Outre ce procès, nous avons assisté au Chili, depuis une dizaine d’années, à la criminalisation systématique, tout au moins à la « judiciarisation », des revendications sociales et politiques Mapuche. Des actions visant à défendre le territoire ancestral du Peuple Nation Mapuche contre une marchandisation à marche forcée (industries forestières, barrages hydroélectriques, exploitations minières, etc.) ont été assimilées à du terrorisme. 

Ainsi, depuis la fin de la dictature militaire et le « retour à la démocratie », ce sont plus de 500 Mapuche qui ont été déférés devant des tribunaux pour des faits de protestation sociale et politique. Dans l’écrasante majorité des cas, les tribunaux ont prononcé leur acquittement, ce qui n’a pas empêché que nombre d’entre eux, hommes, femmes et enfants, passent plusieurs mois, voire plusieurs années, en détention préventive.

En d’autres termes, l’État chilien a choisi de répondre aux légitimes revendications du peuple Nation Mapuche en faisant un usage excessif du droit pénal pour répondre à des faits de protestation sociale et politique. Ces faits se caractérisent par leur non-violence, puisque les diverses expressions de la lutte Mapuche, ces 20 dernières années, n’ont causé aucune victime.

Les 4 condamnés du procès de Cañete ont entamé, il y a 80 jours, une grève de la faim afin d’exiger un procès équitable. Aujourd’hui, ils sont tous hospitalisés en raison de la dégradation de leur état de santé. Parallèlement à cette grève, leurs avocats ont déposé auprès de la Cour Suprême chilienne une demande d’annulation de leur procès. Ils demandent un nouveau procès, sans application de la loi antiterroriste, au cours duquel ils pourraient exercer leur légitime droit à la défense.

Face à cette réalité et à ces revendications, nous tenons à affirmer notre solidarité vis-à-vis de ces quatre militants Mapuche, en nous associant à leurs justes revendications :
- Annulation par la Cour Suprême du jugement du tribunal de Cañete
- Libération immédiate de tous les prisonniers politiques Mapuche
Enfin, de manière plus générale, nous tenons à condamner la répression dont sont victimes les militants Mapuche en lutte pour la reconnaissance de leurs droits territoriaux, culturels, sociaux et politiques, autant de droits reconnus par une série d’organismes internationaux, ainsi que par la Convention 169 de l’Organisation Internationale du Travail dont l’Etat chilien est signataire depuis septembre 2009.

Le 3 Juin dernier, la Cour Suprême chilienne a refusé la demande d’annulation du procès de Cañete.

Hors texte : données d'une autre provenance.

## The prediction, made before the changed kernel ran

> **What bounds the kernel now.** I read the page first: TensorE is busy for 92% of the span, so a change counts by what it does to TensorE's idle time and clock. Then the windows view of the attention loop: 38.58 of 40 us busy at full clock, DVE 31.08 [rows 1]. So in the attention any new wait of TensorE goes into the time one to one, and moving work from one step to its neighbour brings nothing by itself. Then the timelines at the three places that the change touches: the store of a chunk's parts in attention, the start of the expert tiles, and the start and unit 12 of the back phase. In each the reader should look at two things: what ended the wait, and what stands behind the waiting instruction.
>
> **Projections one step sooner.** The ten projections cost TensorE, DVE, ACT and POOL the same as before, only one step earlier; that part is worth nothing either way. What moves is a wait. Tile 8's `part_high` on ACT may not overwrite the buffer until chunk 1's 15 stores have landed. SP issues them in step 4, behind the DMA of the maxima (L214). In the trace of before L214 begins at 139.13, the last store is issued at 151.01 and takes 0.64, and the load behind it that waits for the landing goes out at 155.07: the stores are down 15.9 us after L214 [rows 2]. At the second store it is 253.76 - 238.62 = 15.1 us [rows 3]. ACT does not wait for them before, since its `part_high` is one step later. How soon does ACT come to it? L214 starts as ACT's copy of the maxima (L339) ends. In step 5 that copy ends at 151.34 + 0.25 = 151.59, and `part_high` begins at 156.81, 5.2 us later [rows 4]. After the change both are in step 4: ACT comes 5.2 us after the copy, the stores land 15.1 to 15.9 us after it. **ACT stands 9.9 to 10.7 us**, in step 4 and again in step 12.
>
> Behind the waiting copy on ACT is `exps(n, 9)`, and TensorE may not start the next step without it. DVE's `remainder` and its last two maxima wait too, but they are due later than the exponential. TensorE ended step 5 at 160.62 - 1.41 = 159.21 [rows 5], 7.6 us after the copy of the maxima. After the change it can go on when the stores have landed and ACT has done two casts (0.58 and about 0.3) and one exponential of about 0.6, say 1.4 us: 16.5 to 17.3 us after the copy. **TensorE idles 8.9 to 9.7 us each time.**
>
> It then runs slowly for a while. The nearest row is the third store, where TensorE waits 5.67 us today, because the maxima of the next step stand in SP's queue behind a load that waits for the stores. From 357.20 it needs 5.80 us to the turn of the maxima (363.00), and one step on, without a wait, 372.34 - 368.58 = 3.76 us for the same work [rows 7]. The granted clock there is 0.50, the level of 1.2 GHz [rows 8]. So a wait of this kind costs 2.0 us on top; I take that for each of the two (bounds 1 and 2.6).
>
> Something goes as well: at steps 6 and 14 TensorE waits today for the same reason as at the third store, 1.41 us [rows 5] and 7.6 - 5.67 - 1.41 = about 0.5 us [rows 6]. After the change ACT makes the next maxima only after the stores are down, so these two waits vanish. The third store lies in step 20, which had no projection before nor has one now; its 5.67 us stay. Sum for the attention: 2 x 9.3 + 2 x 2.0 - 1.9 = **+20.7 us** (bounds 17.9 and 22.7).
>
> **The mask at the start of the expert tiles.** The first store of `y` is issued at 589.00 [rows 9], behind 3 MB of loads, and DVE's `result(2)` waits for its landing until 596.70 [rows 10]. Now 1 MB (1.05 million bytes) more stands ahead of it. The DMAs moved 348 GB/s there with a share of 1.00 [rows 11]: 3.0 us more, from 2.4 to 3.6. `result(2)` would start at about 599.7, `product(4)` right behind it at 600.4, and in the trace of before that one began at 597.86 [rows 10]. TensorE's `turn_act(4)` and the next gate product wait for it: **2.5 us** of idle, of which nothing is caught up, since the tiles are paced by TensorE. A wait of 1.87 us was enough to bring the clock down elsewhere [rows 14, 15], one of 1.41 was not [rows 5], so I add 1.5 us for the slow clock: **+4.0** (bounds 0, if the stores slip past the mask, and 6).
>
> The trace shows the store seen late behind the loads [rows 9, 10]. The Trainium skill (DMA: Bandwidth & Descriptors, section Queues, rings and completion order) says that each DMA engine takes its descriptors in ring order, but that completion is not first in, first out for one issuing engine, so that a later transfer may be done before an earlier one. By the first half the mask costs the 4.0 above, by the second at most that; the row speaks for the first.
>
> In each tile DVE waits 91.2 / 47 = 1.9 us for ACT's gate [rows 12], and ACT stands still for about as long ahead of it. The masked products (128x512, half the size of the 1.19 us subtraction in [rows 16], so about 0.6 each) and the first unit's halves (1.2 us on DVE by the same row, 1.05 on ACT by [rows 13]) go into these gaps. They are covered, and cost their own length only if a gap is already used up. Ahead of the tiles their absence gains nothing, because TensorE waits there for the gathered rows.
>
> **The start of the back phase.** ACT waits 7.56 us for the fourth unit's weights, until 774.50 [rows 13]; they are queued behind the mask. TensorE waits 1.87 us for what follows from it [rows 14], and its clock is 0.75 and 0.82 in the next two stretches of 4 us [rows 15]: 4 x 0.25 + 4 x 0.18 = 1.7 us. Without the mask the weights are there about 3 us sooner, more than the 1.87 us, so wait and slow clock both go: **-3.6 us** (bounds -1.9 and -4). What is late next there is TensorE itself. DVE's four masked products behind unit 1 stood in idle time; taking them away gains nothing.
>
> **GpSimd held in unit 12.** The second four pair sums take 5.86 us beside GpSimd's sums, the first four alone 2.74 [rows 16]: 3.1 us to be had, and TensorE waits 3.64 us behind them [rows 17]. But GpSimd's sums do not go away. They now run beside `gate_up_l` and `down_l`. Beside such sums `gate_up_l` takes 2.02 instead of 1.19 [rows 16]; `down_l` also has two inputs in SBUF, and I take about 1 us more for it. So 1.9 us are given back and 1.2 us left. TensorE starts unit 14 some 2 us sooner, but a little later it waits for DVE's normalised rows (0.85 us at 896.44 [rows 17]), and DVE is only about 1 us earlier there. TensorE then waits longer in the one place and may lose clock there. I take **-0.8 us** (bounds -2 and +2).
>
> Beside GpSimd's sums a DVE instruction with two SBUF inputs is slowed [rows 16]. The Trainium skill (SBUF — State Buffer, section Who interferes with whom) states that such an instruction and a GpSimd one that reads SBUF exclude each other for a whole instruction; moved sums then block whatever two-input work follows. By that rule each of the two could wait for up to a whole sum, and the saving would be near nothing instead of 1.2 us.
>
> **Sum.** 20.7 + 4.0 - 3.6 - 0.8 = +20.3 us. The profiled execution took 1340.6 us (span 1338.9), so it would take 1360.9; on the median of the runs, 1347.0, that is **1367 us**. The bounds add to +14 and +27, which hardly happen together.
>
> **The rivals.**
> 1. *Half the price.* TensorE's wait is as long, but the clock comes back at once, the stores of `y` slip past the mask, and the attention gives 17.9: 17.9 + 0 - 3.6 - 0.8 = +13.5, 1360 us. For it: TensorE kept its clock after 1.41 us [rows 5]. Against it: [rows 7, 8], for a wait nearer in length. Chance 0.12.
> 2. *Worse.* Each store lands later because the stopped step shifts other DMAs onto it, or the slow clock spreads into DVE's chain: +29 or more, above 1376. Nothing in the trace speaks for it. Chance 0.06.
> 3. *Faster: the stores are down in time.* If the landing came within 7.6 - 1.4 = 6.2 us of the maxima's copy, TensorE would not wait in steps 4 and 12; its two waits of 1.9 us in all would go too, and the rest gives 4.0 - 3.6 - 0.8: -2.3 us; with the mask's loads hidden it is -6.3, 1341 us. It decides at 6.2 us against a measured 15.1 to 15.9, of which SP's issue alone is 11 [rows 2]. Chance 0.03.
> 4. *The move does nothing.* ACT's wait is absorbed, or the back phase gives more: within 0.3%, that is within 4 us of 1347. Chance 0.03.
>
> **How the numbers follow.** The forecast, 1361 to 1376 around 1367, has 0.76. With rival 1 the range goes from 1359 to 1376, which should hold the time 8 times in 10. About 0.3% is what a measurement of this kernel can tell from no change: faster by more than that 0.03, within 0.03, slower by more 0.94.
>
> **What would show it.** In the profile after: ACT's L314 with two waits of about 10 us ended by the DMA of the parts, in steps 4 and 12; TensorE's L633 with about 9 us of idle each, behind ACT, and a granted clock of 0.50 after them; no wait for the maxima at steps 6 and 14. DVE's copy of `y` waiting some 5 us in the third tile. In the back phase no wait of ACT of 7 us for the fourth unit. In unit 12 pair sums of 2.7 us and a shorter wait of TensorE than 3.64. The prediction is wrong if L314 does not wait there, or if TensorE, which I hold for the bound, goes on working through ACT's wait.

Elle n’a pas remis en cause la « forme juridique» (usage de la loi anti-terroriste) de ce procès et a seulement décidé de réduire la peine des quatre militants mapuche condamnés en première instance par le tribunal oral de Cañete. Par cette décision, elle a implicitement validé l’usage de la loi anti-terroriste par le Ministère public dans les procédures pénales. Cette loi pourra être utilisée en toute liberté lors des procès (tribunal de Victoria et Temuco) à venir dans lesquels sont accusés des militants Mapuche.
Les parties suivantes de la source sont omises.